• **SUPPLIED RECORDS**
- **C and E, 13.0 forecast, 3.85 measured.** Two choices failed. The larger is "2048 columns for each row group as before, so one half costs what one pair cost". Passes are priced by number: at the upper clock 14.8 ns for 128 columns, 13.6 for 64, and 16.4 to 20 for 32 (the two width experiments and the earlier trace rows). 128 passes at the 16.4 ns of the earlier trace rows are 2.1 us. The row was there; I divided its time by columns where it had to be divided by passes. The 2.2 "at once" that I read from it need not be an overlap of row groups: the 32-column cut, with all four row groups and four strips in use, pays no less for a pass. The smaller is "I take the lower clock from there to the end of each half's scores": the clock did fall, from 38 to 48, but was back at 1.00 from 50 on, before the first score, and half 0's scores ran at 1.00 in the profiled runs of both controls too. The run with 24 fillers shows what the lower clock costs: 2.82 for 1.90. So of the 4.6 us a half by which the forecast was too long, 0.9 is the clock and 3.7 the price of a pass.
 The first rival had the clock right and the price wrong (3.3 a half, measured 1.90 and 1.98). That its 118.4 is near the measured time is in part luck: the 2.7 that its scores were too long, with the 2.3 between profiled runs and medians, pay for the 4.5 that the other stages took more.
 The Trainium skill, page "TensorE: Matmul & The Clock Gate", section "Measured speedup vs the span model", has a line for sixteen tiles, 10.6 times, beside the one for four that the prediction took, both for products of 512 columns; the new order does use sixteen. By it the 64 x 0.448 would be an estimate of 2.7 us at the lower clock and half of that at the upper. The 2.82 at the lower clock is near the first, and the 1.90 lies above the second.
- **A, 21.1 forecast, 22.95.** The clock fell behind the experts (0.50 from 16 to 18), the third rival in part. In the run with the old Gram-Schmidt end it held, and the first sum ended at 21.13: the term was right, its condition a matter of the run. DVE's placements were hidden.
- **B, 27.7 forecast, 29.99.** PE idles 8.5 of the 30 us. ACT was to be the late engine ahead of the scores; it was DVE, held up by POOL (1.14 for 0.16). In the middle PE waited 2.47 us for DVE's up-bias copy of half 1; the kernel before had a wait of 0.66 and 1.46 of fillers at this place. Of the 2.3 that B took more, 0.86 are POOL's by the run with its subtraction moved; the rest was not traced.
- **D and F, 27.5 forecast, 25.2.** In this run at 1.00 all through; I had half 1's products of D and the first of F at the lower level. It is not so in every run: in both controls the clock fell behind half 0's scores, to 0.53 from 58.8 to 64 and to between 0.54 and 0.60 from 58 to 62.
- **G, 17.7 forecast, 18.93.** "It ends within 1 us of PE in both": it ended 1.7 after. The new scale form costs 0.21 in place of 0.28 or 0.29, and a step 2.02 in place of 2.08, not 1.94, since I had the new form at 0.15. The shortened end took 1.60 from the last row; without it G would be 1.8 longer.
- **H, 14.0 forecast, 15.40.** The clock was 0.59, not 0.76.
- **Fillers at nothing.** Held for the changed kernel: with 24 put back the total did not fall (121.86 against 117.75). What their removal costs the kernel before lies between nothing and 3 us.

• **WHAT IS BEING ASKED**
Out of the material above, select every line that holds the string "part".

• **ANSWER BOX**
 The first rival had the clock right and the price wrong (3.3 a half, measured 1.90 and 1.98). That its 118.4 is near the measured time is in part luck: the 2.7 that its scores were too long, with the 2.3 between profiled runs and medians, pay for the 4.5 that the other stages took more.
- **A, 21.1 forecast, 22.95.** The clock fell behind the experts (0.50 from 16 to 18), the third rival in part. In the run with the old Gram-Schmidt end it held, and the first sum ended at 21.13: the term was right, its condition a matter of the run. DVE's placements were hidden.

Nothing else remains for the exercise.